First, the trend line will lead most readers to overestimate the improvement that occurred. It is natural to look at the beginning and ending of the trend line and assume that they represent the improvement that was achieved.
In this case, it would appear that the process improved from less than 450 orders at the beginning to over 800 at the end. This would represent an increase of around 90%. This is much higher than the actual 50% increase.
An additional conclusion that is erroneously implied by the trend line is that the results will continue to rise. It is also natural to look at a line that is increasing and assume that this trend will continue into the future.
If this was the case, the orders would be expected to continue to increase up over 900 per month in just a few short months. Again, based on the actual process involved, we know that the orders should average around 750 per month going forward. The future increase implied by the trend line is false.
This example highlights some of the shortcomings of trend lines with regard to accurately illustrating actual trends in data. Most changes don't follow a linear pattern, therefore can't be accurately represented by a simple linear trend line.
How to show a step change in data
There are times when it can be beneficial to highlight a step change in your data in way that makes the improvement more clear. In this case, rather than using a trend line to show the improvement, try using average lines that divide the data into segments, as shown below.
This look can be achieved by creating a separate column that calculates the average value for each segment of the chart and then graphs it as a separate series. This same approach can be used for two, three, or even more segments.
This approach will help you avoid the weaknesses of using trend lines while still highlighting the trend in your data in a meaningful way.
What to use instead of trend lines?
In a word, nothing.
Most of the time, you are going to find yourself in one of two situations: Either you have a clear trend in your data, or you don't.
If there is a clear trend in your data, most people will be able to see it without the help of a trend line. It would just be extra information cluttering up your chart and making it more difficult to read.
If there is not a clear, statistically significant trend in your data, you shouldn't imply there is one by adding a trend line.

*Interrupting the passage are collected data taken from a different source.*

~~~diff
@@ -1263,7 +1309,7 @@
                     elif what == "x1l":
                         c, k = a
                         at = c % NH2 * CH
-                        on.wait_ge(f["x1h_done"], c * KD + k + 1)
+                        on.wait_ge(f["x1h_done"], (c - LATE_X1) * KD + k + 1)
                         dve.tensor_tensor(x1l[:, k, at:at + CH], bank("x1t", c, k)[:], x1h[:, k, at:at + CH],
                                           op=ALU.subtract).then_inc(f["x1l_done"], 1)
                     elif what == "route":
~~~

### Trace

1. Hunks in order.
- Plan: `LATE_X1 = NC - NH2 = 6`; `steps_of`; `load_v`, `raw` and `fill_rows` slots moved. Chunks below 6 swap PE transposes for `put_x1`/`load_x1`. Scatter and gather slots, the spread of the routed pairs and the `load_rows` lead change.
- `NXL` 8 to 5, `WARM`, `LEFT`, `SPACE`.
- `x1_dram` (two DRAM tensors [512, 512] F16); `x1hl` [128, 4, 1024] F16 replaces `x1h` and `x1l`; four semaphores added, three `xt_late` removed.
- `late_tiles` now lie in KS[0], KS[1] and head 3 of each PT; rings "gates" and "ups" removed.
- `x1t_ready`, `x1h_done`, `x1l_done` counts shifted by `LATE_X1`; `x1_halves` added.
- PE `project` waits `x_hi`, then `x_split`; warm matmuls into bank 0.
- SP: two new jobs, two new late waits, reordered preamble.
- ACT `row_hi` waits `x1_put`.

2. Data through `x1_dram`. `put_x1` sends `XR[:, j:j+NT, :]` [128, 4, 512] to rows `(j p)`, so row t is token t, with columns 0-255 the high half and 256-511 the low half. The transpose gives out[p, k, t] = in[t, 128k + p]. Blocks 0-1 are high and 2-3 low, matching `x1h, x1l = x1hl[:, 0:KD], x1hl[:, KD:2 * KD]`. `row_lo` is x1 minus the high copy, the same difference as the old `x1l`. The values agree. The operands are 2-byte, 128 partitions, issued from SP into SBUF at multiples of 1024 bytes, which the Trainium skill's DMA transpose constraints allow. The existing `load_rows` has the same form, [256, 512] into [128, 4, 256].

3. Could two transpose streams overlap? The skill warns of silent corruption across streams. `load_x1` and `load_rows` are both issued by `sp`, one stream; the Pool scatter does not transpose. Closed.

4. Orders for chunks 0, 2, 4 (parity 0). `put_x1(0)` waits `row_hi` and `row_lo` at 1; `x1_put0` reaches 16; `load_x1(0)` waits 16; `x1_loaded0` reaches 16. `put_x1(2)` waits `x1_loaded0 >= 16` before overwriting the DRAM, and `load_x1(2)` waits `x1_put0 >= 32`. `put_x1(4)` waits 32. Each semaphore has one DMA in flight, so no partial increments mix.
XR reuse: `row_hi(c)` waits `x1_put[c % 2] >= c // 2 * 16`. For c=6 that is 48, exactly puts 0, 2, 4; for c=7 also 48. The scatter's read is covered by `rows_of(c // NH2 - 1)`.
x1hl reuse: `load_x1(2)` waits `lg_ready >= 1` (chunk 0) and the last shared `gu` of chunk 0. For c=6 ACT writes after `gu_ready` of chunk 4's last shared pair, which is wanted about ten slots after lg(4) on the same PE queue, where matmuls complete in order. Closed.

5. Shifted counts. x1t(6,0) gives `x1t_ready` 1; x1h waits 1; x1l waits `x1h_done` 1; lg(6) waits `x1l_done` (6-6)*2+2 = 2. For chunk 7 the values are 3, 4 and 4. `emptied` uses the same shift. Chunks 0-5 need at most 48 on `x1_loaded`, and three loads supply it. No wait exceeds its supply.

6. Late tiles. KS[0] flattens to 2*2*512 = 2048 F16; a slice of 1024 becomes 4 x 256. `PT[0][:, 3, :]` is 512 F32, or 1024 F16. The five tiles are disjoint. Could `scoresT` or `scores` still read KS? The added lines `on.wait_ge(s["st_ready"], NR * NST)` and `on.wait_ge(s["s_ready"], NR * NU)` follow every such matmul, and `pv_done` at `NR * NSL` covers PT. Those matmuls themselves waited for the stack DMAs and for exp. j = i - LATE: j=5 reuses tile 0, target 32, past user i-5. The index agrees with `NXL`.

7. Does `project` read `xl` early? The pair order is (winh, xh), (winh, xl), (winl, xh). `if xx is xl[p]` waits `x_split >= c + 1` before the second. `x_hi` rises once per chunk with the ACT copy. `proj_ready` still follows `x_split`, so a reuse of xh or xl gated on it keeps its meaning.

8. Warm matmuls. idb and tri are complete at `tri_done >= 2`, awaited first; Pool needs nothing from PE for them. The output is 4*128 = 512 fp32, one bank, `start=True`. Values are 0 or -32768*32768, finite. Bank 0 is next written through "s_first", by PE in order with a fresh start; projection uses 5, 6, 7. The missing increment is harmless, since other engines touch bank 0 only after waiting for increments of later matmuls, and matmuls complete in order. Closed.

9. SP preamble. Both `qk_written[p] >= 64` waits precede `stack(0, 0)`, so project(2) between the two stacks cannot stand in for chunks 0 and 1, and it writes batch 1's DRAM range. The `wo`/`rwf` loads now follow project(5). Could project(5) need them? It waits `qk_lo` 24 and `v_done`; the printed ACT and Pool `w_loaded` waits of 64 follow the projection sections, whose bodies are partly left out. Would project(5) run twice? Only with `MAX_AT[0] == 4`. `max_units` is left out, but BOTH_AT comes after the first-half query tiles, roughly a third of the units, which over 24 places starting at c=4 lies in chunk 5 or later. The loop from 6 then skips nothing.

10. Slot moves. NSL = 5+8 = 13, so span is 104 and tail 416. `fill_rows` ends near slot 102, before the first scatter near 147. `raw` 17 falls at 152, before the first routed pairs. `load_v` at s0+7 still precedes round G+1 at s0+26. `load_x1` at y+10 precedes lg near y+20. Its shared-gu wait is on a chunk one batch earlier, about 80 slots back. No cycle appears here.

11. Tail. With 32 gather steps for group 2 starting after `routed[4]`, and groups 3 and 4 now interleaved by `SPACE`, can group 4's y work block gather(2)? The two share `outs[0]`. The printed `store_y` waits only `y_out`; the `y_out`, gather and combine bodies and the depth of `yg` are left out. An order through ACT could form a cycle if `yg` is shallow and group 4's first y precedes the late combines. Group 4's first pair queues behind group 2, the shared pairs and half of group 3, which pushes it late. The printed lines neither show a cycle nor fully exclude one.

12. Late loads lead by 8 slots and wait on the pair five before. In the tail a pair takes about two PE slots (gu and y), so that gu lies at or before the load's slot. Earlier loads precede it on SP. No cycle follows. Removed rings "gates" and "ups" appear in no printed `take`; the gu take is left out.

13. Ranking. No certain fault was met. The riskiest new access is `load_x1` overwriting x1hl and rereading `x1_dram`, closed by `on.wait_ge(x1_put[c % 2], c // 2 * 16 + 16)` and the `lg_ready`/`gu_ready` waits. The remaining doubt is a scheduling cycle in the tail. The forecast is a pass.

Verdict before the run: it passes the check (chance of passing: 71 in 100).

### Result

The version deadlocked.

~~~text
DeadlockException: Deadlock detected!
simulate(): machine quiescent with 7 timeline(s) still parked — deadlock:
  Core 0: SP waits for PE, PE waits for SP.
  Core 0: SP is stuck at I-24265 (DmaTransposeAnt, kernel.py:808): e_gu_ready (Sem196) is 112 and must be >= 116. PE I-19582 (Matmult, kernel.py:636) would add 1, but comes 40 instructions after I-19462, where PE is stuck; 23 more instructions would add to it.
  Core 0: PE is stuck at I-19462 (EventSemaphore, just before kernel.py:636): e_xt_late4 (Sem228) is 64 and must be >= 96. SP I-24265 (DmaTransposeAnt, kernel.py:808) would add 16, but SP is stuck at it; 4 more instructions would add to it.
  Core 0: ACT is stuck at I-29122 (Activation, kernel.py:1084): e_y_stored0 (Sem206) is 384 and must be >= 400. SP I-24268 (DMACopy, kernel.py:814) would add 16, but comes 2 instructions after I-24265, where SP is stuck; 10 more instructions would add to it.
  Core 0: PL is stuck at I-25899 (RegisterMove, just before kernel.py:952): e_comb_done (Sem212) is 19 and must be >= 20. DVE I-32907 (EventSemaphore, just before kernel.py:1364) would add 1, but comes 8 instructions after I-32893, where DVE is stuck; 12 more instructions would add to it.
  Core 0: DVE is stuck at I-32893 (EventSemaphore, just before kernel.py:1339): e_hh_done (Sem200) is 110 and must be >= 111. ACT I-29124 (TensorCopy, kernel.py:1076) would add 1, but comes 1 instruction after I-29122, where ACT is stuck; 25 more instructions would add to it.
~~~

That will just mislead your audience in the ways that we illustrated with our examples above.
If you must point out significant points or changes in the data (and you are sure they aren't just random variation), you can do so using data labels, notes, or highlights to emphasize aspects of your message.
When trend lines should be used
So, I have spent a good deal of time explaining the weaknesses of trend lines and trying to convince you to stop using them.
But are there any situations in which trend lines can be useful?
Trend lines can be a useful tool, but only in the context of a broader analysis.
Trend lines are a common addition to several types of statistical analysis including correlations and mathematical modeling. In these cases, they are used to visualize data that is expected to follow a linear trend so that you can visually evaluate how close the relationship is to linear. While this visual element is included in the analysis, it is supported by more detailed calculations to help ensure a proper interpretation of the data.
Trend lines can also be used in forecasting situations in which a linear trend is being used to predict future values of a measure. Again, these trend lines should also be supported by additional levels of analysis, such as sensitivity or feasibility analysis, to ensure the linear trend assumption is valid and to highlight the potential error in the forecast.
Another specialized use of trend lines is in the financial analysis of stock prices over time. Even in this situation, you must know the assumptions that are being made when using this method and ensure your conclusions align with other indicators and analysis.
Relying on a trend line alone is never a good idea.